I have watched Alma represent me for four terms and came away from my time on City Council believing our city deserves truer representation at the state level. I entered this race to do better for Tucson, and I filed this challenge for the same reason.
A Secretary of State has significant discretion in how campaign finance enforcement is applied, including when penalties are pursued, enforced, or allowed to sit unresolved. The issue is not who holds the office today. It is that the system allows for inconsistency, and that inconsistency can be exploited.
That is why it matters that this challenge comes from within our own party, while a Democrat holds the office responsible for administering the law. If Democrats are willing to bring this kind of case against another Democrat under a Democratic Secretary of State, then the principle becomes bigger than party. It reinforces that the rules apply regardless of who benefits politically in the moment.

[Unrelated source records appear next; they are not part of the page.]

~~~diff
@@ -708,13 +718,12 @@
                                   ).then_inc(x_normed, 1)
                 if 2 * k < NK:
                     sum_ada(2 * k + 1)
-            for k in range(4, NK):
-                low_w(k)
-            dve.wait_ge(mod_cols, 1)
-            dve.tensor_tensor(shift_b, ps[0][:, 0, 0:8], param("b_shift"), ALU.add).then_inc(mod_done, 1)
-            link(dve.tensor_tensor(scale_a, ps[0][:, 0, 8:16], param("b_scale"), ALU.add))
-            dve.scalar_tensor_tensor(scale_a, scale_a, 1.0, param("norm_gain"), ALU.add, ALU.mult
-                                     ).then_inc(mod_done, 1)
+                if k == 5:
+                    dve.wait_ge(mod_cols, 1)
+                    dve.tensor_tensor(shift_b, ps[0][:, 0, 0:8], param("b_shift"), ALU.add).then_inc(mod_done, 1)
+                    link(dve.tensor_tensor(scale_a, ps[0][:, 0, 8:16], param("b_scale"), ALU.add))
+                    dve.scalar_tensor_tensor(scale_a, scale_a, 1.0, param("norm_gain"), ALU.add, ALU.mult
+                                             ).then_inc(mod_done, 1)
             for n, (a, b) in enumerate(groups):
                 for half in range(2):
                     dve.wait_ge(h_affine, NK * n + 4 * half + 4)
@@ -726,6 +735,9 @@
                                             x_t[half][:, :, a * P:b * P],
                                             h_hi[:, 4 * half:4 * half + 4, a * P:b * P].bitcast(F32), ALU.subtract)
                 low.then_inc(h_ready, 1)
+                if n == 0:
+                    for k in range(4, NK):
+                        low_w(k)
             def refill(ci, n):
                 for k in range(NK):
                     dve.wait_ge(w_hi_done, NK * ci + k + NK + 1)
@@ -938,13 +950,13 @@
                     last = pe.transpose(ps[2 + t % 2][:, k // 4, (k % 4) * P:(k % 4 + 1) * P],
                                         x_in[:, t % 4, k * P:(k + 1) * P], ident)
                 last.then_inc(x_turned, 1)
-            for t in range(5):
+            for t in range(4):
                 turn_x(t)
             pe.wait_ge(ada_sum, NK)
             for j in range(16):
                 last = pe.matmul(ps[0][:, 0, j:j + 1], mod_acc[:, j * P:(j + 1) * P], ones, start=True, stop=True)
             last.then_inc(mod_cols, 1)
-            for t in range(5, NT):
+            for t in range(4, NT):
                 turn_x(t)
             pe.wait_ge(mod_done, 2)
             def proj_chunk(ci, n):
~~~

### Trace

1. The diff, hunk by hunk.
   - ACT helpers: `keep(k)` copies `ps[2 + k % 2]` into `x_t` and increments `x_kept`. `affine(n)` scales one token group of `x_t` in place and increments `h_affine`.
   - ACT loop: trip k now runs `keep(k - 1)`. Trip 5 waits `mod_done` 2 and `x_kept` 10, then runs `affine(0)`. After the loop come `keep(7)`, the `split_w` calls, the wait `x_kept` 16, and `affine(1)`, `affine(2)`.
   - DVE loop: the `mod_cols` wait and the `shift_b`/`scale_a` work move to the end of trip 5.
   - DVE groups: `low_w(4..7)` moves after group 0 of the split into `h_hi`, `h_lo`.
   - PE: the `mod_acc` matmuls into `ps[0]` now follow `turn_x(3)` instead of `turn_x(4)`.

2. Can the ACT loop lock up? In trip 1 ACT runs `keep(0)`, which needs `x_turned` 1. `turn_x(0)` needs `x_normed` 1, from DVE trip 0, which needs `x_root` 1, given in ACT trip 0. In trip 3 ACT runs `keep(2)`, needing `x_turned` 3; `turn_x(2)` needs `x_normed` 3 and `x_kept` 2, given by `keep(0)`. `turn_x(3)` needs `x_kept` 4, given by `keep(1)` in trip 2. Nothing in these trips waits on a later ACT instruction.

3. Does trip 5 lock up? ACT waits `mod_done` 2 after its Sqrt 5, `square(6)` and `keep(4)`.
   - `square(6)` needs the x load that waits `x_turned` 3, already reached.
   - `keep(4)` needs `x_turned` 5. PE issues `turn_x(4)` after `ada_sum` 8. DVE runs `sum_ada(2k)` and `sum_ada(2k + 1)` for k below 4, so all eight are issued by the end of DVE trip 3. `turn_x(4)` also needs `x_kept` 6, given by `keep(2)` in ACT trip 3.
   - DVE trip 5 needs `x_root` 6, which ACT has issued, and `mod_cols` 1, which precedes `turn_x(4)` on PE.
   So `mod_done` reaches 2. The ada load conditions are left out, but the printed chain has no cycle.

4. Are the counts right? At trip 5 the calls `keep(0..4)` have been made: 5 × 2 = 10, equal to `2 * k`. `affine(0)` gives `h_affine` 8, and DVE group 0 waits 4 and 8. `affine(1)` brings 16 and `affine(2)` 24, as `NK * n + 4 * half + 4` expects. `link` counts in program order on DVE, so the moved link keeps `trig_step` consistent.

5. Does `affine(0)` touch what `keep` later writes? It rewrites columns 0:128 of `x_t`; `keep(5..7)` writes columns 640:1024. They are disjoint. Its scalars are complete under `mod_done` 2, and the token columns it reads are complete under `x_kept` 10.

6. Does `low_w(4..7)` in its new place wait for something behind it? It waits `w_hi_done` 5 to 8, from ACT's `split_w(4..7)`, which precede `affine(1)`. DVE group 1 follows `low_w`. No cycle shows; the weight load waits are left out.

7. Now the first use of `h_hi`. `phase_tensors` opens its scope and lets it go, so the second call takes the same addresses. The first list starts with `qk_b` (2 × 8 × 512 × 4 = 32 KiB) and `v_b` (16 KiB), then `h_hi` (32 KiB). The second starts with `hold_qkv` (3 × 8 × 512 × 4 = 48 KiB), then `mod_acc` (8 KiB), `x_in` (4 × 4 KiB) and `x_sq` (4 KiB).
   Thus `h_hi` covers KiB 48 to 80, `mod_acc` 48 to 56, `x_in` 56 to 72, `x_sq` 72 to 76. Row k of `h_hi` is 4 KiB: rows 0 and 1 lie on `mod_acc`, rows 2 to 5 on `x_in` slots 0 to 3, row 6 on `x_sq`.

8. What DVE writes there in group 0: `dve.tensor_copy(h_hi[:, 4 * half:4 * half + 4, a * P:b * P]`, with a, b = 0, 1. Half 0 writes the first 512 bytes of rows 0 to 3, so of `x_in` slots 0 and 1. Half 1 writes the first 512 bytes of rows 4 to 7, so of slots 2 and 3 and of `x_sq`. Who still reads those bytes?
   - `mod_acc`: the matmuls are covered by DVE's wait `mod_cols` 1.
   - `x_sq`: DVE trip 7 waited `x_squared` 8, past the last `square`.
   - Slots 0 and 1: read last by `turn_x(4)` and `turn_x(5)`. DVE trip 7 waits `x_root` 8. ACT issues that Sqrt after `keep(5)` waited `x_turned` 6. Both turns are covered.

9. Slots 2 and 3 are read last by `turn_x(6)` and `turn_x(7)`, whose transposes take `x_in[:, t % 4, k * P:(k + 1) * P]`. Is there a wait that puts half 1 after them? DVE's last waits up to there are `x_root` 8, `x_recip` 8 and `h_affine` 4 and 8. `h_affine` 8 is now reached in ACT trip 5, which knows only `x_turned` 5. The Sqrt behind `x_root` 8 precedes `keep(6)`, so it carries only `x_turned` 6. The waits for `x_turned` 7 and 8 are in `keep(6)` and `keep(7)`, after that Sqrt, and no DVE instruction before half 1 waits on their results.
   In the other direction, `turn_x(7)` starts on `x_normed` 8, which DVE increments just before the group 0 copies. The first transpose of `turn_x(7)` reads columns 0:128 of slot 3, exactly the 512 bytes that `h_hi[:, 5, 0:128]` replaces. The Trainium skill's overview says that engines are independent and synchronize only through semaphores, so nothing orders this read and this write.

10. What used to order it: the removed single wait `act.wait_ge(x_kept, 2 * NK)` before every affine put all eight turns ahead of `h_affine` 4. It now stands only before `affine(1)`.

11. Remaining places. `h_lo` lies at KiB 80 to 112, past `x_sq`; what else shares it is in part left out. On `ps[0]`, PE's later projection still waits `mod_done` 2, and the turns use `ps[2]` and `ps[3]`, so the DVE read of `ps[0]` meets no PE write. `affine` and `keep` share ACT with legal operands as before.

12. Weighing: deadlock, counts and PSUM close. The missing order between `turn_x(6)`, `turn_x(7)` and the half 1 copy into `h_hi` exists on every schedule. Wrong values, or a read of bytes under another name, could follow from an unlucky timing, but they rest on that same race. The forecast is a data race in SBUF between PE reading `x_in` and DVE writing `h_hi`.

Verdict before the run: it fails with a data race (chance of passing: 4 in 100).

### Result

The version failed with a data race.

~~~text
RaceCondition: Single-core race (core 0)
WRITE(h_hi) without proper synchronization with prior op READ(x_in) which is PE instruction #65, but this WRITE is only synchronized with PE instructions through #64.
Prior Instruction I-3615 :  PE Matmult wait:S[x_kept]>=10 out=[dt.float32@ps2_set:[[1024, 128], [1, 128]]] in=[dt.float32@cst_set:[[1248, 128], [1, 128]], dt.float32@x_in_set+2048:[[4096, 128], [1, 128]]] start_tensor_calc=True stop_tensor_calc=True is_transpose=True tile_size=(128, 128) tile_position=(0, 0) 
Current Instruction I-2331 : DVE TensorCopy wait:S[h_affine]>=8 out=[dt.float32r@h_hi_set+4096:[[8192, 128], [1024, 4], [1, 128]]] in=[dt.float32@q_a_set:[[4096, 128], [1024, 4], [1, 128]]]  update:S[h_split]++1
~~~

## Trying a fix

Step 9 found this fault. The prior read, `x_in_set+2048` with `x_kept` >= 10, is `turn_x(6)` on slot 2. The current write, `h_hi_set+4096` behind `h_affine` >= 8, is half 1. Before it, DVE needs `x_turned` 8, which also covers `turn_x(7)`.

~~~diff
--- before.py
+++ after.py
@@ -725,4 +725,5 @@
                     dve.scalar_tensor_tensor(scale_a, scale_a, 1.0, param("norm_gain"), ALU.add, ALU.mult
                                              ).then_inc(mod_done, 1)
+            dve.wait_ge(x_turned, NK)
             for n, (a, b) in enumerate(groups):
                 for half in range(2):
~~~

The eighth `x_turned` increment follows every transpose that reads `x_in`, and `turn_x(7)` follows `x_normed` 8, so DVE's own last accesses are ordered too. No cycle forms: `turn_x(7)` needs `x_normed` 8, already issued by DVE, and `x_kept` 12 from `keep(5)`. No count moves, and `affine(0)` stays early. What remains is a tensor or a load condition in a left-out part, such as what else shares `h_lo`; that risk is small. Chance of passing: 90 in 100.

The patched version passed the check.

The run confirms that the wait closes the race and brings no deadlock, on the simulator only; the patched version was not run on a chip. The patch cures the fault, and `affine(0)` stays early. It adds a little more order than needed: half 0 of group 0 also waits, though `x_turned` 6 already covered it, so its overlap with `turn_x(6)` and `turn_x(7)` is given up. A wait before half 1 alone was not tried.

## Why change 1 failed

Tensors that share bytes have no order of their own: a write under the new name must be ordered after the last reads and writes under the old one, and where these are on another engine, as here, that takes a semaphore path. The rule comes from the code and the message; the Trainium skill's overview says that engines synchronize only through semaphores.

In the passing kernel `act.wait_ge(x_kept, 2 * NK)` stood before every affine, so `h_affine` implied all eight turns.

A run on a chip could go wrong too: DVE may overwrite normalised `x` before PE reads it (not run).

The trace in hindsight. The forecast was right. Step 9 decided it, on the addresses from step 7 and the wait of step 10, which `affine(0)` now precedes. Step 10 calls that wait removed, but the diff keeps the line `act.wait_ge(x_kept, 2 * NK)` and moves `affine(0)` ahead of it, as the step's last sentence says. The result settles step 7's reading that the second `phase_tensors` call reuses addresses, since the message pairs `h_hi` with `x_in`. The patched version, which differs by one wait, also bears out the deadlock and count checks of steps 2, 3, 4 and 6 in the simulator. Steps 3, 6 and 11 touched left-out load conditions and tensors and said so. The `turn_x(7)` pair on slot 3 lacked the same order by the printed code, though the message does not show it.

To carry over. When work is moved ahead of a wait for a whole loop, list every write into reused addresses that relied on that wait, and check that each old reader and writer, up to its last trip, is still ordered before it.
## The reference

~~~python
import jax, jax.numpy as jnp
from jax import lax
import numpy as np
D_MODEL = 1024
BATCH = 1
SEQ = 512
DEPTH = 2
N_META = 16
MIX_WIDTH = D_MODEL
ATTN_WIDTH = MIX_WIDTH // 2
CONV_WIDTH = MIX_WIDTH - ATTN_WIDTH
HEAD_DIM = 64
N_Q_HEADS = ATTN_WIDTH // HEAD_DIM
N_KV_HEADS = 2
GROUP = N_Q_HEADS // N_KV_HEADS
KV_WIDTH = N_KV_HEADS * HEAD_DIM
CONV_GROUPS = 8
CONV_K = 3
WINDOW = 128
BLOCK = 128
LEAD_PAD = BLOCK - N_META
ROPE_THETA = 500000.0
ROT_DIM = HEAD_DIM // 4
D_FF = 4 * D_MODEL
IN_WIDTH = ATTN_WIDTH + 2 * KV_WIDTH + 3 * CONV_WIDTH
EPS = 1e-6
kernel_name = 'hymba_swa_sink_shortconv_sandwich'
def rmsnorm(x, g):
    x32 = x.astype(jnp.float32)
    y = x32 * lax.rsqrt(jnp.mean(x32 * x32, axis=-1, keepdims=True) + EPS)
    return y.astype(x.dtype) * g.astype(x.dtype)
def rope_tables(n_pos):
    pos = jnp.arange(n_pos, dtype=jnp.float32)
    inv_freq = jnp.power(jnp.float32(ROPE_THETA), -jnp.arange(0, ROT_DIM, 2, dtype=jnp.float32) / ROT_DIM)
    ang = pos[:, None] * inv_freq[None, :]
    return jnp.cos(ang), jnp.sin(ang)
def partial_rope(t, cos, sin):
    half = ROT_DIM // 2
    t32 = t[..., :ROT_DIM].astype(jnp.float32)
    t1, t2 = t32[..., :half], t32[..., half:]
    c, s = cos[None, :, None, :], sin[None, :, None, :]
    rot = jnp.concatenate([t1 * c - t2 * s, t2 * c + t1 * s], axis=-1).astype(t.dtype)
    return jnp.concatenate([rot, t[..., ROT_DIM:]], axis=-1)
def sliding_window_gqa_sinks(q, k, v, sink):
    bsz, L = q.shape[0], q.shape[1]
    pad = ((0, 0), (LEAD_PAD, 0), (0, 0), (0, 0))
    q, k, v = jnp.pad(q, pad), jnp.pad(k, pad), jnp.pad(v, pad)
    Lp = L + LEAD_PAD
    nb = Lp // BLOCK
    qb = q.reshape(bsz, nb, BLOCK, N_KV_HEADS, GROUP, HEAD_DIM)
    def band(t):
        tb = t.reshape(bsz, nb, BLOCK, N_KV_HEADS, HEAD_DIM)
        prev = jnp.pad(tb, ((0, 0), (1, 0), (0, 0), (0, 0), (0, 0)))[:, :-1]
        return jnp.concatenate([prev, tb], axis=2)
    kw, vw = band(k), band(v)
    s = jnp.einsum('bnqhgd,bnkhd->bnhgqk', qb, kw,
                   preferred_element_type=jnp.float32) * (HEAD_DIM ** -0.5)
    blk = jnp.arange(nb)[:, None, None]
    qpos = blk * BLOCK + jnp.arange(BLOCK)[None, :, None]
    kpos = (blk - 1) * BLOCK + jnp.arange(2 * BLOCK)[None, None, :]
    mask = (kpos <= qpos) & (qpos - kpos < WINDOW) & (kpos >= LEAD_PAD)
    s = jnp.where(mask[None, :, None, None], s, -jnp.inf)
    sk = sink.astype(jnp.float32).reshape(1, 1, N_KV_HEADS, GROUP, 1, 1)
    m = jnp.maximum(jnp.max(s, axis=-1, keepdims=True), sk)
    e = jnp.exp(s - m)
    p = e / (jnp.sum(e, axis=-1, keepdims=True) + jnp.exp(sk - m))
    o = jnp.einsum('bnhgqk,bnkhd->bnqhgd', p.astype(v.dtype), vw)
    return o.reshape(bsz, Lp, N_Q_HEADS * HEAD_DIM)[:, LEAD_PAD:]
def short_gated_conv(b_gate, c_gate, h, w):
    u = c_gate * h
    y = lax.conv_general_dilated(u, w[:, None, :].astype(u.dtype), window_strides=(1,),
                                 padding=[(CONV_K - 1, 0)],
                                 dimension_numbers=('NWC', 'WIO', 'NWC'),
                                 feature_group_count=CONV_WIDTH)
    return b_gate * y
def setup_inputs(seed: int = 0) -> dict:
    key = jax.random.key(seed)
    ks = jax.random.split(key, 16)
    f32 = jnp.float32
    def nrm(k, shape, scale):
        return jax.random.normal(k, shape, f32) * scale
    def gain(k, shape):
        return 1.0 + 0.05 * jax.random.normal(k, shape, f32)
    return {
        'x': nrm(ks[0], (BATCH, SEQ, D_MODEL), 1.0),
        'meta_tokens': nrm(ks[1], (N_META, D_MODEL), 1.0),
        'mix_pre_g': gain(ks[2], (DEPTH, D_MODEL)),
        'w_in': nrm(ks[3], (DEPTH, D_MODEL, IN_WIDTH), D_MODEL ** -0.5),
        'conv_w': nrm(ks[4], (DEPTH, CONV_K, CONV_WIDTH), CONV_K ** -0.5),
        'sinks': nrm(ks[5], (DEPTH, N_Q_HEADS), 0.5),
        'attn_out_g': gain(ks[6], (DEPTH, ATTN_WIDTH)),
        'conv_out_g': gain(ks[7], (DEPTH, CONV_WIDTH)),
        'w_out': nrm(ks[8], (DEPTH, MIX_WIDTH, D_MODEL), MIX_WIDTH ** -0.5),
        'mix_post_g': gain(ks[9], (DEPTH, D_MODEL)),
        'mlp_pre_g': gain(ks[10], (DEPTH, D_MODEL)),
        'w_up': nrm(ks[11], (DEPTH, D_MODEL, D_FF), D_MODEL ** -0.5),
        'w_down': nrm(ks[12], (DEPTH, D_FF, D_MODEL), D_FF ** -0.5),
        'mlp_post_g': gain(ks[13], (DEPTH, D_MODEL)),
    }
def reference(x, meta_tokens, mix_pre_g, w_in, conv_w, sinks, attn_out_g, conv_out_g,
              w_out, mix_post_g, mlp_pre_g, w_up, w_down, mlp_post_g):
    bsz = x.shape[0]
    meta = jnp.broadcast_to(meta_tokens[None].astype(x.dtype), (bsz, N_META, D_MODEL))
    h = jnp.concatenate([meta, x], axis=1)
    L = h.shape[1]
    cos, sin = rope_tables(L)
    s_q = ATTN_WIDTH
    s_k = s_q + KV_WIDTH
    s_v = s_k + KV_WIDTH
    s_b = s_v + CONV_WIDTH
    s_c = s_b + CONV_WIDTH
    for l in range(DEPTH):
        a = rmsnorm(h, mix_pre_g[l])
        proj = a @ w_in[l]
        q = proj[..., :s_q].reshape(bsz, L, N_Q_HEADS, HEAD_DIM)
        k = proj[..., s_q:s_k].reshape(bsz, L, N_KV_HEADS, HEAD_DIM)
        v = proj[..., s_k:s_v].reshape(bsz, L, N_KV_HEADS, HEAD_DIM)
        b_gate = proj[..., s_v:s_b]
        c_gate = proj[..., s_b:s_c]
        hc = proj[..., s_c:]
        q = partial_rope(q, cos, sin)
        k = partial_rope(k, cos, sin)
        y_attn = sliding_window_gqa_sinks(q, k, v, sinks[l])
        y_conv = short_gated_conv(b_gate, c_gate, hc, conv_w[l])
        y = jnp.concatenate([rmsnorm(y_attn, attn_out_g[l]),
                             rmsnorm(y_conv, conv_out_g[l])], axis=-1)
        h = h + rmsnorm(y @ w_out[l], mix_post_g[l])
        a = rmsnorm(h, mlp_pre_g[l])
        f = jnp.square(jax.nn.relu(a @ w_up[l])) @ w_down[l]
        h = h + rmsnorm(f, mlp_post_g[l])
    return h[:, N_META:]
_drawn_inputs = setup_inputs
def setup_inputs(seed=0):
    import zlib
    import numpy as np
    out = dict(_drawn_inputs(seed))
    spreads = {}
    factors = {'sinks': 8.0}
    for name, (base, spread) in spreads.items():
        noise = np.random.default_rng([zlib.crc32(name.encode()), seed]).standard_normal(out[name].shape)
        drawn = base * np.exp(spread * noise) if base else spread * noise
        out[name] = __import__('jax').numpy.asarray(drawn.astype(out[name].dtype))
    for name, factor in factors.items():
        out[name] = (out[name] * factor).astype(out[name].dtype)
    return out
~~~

Many would rather look away and let voters sort it out. But ballot access itself is governed by law. We already accept that candidates must meet residency requirements, age requirements, signature thresholds, and filing deadlines. Campaign finance compliance is no different when the law makes it relevant to whether someone can get on the ballot.
If the court finds that the law does not support this challenge, then so be it. That is what courts are for. But if the law does support it, then looking away would be its own kind of failure.
And sometimes, that means taking a member of your own party to court.